Hi OP,
I think you raise several very important questions that I have also been trying to find the answers to. This is something I have been actively researching myself, so I hope my findings and research can help you. I apologise for the formatting of this, I am on my phone in bed and can't sleep lol.
From
my current understanding of the way in which this is implemented, the way in which Dedupe works now with a special allocation VDEV dedicated for it isn't much different than how it worked prior.
As we all know, the community has been preaching to not use Dedupe with ZFS for years because the implementation sucks. NetApp, Pure, etc all do it significantly better in sane ways that don't use all of your memory.
The special allocation class doesn't fix the underlying issues with Dedupe, it is a bandaid. They are leveraging the fact that hardware has become faster and are using that to their advantage to cheat. Matt Ahrens, one of the original ZFS team members, proposed some solutions to actually fix Dedupe in 2017.
https://youtu.be/PYxFDBgxFS8 None of that has yet materialized.
So, how did it actually work before the introduction of the special allocation class? Again, This is my current understanding. The Dedupe table needs to be persistent, because if you lose it during a reboot because it is only in RAM, you're data has holes in it. Anything that was deduped would be garbage. Because of this, The table was stored in your main pool's VDEVs like any other data. Similar in that way to ARC, if your Dedupe table in memory doesn't have what it's looking for, it looks on the disk. Because it's not just a cache like the ARC though, this has a more severe performance penalty than an ARC miss. You end up in a position where you're main data VDEVs are spending significant amounts of their IO just doing lookups in the Dedupe table.
The special allocation class simply just moves this function off of your main VDEVs onto dedicated devices to help alleviate some of the performance penalty. You can think of it similarly to an L2ARC, but the data isn't just a cache and if the special VDEV is lost your data has holes in it and your whole pool is dead.
The jury is still out on the effectiveness of this method. No one has really reported on it . Do you still need to follow the old ratio wisdom? I think it depends on how fast your VDEV is and how busy your pool is. You would also need to do some tuning on your ARC to make sure you can fit enough metadata in it to keep your L2ARC populated and cache hits up.

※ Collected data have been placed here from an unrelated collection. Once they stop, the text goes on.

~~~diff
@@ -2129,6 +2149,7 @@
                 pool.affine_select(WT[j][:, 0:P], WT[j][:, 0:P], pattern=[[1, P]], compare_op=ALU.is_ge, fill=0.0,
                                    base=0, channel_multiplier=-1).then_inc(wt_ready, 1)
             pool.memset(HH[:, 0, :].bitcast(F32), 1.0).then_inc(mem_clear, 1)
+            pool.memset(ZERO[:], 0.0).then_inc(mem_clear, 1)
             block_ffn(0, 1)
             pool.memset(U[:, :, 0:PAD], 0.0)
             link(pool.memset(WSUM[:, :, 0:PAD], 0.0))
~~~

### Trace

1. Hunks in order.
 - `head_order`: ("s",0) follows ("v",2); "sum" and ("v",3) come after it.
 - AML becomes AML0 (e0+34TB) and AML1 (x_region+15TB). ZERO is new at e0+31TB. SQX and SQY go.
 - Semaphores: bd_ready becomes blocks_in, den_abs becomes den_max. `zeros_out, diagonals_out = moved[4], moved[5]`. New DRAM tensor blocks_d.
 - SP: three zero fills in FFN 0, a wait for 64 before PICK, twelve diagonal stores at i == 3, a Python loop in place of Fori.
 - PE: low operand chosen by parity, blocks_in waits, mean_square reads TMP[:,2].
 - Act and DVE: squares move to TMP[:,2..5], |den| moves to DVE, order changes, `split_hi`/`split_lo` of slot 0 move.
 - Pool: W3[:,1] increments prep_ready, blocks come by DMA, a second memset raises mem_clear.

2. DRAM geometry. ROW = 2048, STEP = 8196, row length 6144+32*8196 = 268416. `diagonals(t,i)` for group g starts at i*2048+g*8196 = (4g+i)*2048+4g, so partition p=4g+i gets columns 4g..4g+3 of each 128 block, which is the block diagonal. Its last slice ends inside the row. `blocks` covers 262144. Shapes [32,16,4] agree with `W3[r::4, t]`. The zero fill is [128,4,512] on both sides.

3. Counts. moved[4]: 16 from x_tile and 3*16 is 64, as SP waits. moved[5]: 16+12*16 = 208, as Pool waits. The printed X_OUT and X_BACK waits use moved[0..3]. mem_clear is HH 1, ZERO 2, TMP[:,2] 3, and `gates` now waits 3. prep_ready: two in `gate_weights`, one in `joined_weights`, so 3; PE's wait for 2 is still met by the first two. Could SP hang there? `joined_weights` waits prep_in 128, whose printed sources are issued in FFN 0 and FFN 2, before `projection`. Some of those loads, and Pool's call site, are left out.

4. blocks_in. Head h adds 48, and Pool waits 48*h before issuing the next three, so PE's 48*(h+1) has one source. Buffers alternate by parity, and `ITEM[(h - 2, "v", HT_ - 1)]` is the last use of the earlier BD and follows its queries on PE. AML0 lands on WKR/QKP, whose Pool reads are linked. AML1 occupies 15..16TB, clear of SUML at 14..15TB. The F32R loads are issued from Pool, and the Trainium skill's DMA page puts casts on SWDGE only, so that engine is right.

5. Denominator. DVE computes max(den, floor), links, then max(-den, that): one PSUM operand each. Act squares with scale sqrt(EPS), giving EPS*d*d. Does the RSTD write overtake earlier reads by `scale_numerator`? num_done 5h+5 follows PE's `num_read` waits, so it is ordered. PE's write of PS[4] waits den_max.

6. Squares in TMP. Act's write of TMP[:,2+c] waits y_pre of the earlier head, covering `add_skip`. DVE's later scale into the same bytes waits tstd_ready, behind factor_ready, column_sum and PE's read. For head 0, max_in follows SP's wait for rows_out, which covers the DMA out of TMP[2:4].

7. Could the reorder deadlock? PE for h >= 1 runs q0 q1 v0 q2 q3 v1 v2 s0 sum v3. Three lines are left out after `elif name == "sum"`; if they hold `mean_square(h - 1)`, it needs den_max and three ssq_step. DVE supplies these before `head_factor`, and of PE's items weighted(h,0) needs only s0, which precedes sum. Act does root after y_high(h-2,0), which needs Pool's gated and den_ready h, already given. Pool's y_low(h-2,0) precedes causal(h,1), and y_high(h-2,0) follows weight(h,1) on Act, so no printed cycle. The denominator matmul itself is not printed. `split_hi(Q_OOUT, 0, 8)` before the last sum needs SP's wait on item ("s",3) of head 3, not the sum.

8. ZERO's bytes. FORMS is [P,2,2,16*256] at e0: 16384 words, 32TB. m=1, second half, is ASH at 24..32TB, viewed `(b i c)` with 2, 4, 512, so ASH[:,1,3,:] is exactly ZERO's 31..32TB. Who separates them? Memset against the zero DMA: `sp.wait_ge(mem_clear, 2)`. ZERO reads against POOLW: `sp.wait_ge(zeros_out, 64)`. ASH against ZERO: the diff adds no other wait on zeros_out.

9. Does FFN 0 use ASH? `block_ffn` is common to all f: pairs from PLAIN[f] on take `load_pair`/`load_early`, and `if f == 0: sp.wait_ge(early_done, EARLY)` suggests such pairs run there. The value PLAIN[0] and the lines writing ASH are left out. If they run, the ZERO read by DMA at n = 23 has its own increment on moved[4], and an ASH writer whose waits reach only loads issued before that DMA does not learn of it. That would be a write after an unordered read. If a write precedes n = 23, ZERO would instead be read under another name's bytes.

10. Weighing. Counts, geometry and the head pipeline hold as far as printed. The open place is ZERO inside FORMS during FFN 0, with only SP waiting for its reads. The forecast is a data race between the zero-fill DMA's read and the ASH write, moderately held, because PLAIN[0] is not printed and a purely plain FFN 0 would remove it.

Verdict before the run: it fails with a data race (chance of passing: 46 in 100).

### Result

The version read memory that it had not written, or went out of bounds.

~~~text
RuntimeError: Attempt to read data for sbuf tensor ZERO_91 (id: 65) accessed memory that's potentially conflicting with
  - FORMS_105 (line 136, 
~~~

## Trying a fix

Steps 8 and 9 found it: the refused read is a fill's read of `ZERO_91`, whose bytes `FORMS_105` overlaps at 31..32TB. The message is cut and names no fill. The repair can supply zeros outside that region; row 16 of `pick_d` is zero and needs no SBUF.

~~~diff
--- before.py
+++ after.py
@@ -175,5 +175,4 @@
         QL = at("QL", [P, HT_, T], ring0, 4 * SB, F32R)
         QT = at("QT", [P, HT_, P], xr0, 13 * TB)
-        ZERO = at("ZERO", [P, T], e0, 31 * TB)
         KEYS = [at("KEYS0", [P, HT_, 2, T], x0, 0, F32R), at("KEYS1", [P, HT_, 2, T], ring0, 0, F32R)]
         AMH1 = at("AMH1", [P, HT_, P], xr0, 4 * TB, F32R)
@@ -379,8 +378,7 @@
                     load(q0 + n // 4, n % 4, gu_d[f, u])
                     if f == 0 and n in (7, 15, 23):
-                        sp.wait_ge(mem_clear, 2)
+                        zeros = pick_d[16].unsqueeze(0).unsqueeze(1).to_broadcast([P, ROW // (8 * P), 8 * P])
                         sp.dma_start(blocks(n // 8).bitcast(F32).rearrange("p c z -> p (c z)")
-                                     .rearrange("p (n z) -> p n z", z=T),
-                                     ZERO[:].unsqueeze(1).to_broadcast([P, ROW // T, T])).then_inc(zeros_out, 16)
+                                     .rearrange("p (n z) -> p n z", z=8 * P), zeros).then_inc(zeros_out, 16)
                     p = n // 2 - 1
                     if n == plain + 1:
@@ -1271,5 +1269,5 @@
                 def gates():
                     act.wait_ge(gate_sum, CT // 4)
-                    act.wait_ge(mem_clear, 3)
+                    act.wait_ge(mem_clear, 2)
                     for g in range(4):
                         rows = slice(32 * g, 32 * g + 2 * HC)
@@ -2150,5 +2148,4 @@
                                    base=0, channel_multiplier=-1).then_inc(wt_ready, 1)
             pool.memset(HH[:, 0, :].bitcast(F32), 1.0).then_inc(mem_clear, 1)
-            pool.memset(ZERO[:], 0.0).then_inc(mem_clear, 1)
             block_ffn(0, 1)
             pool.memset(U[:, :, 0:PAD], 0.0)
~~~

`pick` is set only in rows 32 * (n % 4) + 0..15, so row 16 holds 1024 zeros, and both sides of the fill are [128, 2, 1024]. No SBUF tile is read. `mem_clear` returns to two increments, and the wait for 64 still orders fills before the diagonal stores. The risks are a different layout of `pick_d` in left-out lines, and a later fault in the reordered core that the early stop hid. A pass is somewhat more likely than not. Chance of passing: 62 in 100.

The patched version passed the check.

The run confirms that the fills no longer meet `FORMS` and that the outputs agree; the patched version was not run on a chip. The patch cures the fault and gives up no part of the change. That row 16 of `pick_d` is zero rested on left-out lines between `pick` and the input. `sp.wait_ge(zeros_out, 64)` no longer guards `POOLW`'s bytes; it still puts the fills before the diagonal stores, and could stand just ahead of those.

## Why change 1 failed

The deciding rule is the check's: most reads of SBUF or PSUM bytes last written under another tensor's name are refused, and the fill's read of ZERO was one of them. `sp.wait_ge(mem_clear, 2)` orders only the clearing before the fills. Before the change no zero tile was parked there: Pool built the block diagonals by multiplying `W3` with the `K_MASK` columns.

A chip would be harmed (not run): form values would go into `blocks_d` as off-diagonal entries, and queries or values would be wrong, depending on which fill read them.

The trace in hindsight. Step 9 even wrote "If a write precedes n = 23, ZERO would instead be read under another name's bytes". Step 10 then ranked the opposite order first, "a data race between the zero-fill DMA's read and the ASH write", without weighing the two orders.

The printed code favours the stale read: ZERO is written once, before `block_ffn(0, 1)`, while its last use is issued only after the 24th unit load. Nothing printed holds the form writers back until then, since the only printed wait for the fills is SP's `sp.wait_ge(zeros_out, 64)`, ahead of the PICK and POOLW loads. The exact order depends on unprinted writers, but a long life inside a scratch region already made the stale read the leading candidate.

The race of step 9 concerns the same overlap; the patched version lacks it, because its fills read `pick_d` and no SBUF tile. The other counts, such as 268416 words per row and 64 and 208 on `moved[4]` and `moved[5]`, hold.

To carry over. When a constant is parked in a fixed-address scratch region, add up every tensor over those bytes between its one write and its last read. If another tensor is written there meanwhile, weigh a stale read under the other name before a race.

What makes this all more frustrating is that the operating system doesn't even expose Dedupe ratios in the GUI. In fact, It literally ignores the deduped data and counts it as if it weren't deduped, so from a glance it looks like it's not doing anything at all. There's no way of even visualizing it's effectiveness without digging into the command line. It will show you the I/O of your Dedupe VDEV though, so you will be able to see how busy it is at any given time and track trends.

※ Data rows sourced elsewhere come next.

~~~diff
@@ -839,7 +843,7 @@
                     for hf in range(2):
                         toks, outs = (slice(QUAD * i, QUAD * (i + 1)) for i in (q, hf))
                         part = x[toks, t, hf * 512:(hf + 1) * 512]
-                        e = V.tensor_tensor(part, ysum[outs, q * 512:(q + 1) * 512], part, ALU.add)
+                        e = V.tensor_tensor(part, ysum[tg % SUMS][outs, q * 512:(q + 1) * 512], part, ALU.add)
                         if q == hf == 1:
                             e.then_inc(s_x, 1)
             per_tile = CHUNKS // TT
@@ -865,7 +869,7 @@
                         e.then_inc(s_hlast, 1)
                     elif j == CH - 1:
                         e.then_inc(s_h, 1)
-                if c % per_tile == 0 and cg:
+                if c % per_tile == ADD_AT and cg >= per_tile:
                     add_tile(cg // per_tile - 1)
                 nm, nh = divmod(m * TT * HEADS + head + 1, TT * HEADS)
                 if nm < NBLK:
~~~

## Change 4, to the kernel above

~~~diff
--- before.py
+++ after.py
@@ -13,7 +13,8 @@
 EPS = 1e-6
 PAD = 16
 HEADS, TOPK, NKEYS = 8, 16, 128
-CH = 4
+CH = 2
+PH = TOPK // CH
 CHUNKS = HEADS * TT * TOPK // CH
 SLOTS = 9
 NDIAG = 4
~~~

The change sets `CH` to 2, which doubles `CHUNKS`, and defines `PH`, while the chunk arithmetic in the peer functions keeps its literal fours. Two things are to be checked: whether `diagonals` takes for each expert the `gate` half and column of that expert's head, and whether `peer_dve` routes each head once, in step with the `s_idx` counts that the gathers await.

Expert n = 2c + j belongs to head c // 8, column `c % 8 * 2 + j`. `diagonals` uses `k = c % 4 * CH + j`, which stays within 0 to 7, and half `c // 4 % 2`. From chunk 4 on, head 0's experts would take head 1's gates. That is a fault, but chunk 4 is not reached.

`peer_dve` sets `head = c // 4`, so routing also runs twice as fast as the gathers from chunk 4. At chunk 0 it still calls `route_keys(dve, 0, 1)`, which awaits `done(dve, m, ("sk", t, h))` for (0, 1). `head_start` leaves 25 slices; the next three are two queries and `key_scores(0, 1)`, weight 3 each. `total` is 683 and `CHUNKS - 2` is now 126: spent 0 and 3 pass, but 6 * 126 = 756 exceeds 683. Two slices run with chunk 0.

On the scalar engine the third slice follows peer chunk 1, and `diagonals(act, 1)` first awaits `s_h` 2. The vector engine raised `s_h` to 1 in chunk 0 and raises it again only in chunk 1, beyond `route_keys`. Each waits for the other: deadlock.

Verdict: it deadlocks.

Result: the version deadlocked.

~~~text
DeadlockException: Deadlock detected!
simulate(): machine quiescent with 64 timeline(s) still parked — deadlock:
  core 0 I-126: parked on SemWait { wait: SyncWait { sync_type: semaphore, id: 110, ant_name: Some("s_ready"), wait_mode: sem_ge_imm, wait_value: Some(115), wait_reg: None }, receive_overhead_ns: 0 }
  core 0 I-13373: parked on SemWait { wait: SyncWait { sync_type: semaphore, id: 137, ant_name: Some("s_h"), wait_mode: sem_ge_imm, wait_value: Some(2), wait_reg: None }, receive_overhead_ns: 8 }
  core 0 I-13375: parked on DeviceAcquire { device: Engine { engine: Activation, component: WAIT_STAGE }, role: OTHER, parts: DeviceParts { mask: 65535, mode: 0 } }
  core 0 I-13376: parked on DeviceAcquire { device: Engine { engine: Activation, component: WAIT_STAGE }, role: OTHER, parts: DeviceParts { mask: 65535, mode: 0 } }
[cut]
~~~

I hate to say it, but if you're here to ask questions of the community here, I don't think you're going to get more satisfactory answers. This feature really hasn't been tested by many people here. These forums are a really good place for people to rehash the old adadges, but many here are unwilling to go beyond the "orthodoxy" as you have probably noticed by being chastised for even asking the question.
I can at least say that I have tested this new feature in a very limited way, and it does work. I created a test VM, cloned it 4 times and watched as I saw I/O hitting the special VDEV as expected. I can't tell you what performance would be like when it has to go to the special VDEV for reads because my DDT was only like 1200 bytes so it was in RAM. But, it definitely is writing to that VDEV instead of the main pool, which is saving some additional I/O that would be wasted on writes. That being said, write performance seemed about the same with Dedupe on vs with Dedupe off, which is a good sign. But you are limited by the special vdevs speed for your writes. If your main pool is 11 VDEVs wide, you would probably need more than a single mirror of NVME to actually be fast enough to keep up, my guess would be that you would want 2 special vdevs for Dedupe. Because you are using spinners here, I'm not really sure though. The 5GB per TB guide assumed there wasn't a second usable tier, but I don't think they would have to be particularly large, just particularly fast. There isn't a formula or a reference, so this is all just guessing
Hi all, I've been playing around on my test bench and I'm not really sure what I'm doing wrong. I am using TrueNAS core as a backend storage device for an ESXI host. I installed 2x Samsung 480GB SM953s and set them up as a dedupe VDEV on the pool where the iSCSI target is located. I ZVOL I...
www.ixsystems.com
I think the only way were going to get a real answer here is if someone does testing in a production environment and actually reports their findings here.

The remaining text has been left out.